The accumulation of AGEs (advanced glycation end products) in diabetes mellitus has been implicated in the biochemical dysfunction associated with the chronic development of microvascular complications of diabetes--nephropathy, retinopathy and peripheral neuropathy. We investigated the concentrations of fructosyl-lysine and AGE residues in protein extracts of renal glomeruli, retina, peripheral nerve and plasma protein of streptozotocin-induced diabetic rats and normal healthy controls. Glycation adducts were determined by LC with tandem MS detection. In diabetic rats, the fructosyl-lysine concentration was increased markedly in glomeruli, retina, sciatic nerve and plasma protein. The concentrations of N (epsilon)-carboxymethyl-lysine and N (epsilon)-carboxyethyl-lysine were increased in glomeruli, sciatic nerve and plasma protein, and N(epsilon)-carboxymethyl-lysine also in the retina. Hydroimidazolone AGEs derived from glyoxal, methylglyoxal and 3-deoxylglucosone were major AGEs quantitatively. They were increased in the retina, nerve, glomeruli and plasma protein. AGE accumulation in renal glomeruli, retina, peripheral nerve and plasma proteins is consistent with a role for AGEs in the development of nephropathy, retinopathy and peripheral neuropathy in diabetes. High-dose therapy with thiamine and Benfotiamine suppressed the accumulation of AGEs, and is a novel approach to preventing the development of diabetic complications.
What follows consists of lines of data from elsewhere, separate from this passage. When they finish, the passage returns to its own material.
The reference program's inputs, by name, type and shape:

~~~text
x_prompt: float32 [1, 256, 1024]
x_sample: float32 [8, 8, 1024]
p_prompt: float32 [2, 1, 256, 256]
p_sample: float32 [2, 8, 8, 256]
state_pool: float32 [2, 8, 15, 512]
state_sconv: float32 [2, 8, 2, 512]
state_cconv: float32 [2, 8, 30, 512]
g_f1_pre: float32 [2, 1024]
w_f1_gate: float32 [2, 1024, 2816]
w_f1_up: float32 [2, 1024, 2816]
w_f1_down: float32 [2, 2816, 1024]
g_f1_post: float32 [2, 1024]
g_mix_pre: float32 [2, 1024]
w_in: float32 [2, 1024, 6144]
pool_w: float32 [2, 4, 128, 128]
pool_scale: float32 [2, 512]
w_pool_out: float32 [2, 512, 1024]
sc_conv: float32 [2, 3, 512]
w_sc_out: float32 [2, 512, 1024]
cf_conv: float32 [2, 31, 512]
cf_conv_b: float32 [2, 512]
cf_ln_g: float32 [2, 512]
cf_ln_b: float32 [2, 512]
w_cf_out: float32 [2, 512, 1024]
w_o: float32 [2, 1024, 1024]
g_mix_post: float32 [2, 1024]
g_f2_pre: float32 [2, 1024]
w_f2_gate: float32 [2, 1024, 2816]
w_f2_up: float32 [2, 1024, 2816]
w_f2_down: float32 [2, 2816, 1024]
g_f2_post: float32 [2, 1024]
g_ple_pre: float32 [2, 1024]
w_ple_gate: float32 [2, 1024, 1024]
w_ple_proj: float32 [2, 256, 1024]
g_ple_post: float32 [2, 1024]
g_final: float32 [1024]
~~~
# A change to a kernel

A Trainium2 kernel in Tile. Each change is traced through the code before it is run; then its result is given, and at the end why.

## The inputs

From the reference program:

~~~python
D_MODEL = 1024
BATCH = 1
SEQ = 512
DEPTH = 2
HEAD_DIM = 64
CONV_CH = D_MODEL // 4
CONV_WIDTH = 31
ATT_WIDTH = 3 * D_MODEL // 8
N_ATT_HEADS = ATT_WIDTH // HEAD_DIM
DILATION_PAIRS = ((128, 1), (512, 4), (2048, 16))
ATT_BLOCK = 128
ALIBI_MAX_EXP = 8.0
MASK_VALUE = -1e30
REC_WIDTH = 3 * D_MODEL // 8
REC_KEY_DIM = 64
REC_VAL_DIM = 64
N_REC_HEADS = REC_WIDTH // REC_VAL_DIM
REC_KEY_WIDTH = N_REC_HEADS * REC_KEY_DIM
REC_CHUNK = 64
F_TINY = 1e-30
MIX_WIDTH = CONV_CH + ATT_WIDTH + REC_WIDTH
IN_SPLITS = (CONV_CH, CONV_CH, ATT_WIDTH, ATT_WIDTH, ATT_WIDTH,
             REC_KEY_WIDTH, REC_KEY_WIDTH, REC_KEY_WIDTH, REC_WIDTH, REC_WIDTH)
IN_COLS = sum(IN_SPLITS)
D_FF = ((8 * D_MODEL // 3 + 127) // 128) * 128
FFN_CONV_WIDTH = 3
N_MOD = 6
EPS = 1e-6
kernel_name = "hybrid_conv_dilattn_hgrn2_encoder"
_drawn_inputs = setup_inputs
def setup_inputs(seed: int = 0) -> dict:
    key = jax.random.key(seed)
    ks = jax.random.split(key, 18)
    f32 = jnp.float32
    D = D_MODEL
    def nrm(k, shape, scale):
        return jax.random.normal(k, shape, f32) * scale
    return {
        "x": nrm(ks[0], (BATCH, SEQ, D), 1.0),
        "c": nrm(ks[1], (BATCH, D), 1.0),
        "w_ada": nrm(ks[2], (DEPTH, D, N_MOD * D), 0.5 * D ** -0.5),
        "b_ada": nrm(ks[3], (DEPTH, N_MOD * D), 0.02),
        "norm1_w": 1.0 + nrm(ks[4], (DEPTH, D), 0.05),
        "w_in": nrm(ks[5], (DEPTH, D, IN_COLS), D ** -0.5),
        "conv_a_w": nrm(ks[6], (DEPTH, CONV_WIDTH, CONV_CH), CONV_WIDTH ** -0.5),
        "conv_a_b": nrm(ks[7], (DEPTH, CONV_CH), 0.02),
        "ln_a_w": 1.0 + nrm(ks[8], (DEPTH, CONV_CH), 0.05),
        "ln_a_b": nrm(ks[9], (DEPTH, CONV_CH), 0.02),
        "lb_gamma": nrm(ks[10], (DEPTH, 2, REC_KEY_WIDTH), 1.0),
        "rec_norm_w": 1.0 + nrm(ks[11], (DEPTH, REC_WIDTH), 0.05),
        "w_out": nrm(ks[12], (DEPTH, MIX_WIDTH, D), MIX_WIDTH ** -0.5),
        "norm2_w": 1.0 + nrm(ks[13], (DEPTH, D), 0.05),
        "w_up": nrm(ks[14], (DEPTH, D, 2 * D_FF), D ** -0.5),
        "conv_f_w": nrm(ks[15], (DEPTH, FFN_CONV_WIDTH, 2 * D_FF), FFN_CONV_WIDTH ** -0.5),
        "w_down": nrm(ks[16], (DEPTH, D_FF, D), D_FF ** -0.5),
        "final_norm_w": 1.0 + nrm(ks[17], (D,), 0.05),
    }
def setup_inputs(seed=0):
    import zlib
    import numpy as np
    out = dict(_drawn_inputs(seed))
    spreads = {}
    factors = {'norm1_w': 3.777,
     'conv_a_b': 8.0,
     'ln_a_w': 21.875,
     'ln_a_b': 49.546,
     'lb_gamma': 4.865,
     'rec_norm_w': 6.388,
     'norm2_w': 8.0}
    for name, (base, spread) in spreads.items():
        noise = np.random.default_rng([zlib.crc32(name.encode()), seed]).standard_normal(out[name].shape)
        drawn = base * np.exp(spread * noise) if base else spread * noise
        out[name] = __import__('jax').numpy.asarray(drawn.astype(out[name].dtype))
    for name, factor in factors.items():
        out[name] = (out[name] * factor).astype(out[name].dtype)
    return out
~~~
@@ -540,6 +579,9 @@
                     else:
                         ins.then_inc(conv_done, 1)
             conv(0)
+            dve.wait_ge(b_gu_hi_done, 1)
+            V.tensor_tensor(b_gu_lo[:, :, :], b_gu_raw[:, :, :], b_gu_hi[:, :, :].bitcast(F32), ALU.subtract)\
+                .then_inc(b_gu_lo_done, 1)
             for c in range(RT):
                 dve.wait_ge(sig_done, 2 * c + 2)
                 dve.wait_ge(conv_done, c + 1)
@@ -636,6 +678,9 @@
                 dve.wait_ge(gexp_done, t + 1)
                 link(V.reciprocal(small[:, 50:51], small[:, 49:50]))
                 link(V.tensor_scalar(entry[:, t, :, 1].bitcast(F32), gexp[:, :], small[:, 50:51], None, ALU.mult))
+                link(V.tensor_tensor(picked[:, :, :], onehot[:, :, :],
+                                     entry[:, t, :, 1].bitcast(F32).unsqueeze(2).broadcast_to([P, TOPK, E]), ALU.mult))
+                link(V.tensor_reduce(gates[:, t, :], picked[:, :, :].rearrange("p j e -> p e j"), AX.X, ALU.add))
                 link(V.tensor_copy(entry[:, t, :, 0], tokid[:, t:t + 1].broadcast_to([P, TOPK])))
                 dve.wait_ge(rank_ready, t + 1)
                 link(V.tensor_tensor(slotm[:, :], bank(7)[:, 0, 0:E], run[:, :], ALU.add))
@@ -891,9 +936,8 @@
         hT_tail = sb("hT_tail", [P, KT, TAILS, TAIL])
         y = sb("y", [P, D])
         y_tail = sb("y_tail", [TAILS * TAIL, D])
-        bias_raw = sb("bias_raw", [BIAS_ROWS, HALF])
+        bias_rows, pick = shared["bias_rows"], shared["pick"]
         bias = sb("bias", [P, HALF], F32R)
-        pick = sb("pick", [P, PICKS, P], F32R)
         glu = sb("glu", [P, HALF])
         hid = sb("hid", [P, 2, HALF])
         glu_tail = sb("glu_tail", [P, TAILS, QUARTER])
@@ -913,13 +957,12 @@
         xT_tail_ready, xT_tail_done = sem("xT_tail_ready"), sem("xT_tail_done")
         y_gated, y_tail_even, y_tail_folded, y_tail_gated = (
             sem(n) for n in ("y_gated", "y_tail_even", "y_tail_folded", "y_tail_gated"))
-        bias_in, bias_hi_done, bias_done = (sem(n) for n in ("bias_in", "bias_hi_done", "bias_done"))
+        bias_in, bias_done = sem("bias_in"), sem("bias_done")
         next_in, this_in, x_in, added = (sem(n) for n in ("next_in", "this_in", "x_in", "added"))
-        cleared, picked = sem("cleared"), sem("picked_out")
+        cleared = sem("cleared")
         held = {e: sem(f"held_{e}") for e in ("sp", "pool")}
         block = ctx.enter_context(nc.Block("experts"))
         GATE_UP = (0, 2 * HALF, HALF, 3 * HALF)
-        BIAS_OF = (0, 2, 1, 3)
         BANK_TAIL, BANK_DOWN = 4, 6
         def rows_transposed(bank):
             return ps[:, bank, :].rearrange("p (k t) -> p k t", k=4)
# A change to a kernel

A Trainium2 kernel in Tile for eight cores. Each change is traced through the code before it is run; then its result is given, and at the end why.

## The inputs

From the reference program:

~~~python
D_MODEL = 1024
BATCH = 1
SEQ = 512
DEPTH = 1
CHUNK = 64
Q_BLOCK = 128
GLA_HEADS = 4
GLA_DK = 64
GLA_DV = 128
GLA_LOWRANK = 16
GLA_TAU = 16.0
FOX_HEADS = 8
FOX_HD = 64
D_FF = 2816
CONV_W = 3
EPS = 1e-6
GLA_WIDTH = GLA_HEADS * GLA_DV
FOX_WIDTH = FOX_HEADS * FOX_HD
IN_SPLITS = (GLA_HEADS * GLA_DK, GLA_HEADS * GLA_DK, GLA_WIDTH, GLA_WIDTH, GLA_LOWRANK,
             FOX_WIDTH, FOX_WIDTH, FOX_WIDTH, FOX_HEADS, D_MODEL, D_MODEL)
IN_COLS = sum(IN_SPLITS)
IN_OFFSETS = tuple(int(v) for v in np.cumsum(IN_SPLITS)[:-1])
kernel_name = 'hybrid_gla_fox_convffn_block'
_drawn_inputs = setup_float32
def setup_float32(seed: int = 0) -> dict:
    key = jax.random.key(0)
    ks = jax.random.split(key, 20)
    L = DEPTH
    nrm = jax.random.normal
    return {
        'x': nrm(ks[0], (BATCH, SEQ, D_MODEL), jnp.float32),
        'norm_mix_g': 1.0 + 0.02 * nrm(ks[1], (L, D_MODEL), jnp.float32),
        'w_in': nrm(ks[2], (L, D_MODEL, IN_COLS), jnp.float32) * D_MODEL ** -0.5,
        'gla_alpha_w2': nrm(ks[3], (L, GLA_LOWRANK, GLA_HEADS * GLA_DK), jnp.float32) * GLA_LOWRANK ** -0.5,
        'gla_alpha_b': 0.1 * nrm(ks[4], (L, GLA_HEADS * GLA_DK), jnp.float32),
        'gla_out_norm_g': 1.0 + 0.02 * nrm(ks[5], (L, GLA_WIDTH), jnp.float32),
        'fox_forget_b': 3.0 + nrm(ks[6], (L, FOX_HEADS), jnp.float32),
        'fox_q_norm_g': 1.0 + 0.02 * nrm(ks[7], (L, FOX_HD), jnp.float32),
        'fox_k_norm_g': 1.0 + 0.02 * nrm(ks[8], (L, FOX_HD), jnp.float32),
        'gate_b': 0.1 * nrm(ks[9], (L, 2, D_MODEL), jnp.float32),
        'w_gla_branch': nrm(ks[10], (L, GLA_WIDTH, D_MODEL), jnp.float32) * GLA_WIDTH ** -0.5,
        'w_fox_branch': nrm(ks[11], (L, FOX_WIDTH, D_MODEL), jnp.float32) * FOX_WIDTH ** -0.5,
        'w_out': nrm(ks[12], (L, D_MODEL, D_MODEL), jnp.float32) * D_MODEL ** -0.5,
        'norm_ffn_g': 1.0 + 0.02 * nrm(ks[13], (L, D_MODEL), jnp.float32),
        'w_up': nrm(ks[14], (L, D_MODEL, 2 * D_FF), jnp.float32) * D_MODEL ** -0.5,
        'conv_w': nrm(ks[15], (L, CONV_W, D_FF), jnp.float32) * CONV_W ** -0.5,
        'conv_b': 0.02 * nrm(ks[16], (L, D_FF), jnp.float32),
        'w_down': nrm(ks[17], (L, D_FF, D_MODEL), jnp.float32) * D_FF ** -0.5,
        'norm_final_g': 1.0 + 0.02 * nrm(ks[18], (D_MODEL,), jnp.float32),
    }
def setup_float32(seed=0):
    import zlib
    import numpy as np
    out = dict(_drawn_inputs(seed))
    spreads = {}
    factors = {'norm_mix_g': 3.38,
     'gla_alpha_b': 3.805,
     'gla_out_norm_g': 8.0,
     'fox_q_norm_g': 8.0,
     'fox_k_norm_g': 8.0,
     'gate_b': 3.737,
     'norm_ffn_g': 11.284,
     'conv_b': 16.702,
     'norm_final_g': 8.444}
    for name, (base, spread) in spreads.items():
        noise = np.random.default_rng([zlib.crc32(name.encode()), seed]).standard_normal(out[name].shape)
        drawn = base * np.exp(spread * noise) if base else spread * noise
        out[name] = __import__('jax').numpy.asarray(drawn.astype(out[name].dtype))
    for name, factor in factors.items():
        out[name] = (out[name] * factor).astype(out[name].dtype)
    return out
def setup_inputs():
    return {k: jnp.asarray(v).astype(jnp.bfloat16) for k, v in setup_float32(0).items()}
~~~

High-dose thiamine therapy counters dyslipidaemia in streptozotocin-induced diabetic rats.

AIMS/HYPOTHESIS: Cardiovascular disease in diabetes is linked to increased risk of atherosclerosis, increased levels of triglyceride-rich lipoproteins and enhanced hepatic lipogenesis. The hepatic hexosamine pathway has been implicated in signalling for de novo lipogenesis by the liver. In this study, we assessed if decrease of flux through the hexosamine pathway induced by high-dose thiamine therapy counters diabetic dyslipidaemia. METHODS: The model of diabetes used was the streptozotocin-induced diabetic rat with maintenance insulin therapy. Normal control and diabetic rats were studied for 24 weeks with and without oral high-dose therapy (7 and 70 mg/kg) with thiamine and benfotiamine. Plasma total cholesterol, HDL cholesterol and triglycerides were determined at 6-week intervals and hepatic metabolites and transketolase activity after death of the rats at 24 weeks. RESULTS: We found that thiamine therapy (70 mg/kg) prevented diabetes-induced increases in plasma cholesterol and triglycerides in diabetic rats but did not reverse the diabetes-induced decrease of HDL. This was achieved by prevention of thiamine depletion and decreased transketolase activity in the liver of diabetic rats. There was a concomitant decrease in hepatic UDP-N-acetylglucosamine and fatty acid synthase activity. Thiamine also normalised food intake of diabetic rats. A lower dose of thiamine (7 mg/kg) and the thiamine monophosphate prodrug benfotiamine (7 and 70 mg/kg) were ineffective. CONCLUSIONS/INTERPRETATION: High-dose thiamine therapy prevented diabetic dyslipidaemia in experimental diabetes probably by suppression of food intake and hexosamine pathway signalling but other factors may also be involved. Benfotiamine was ineffective.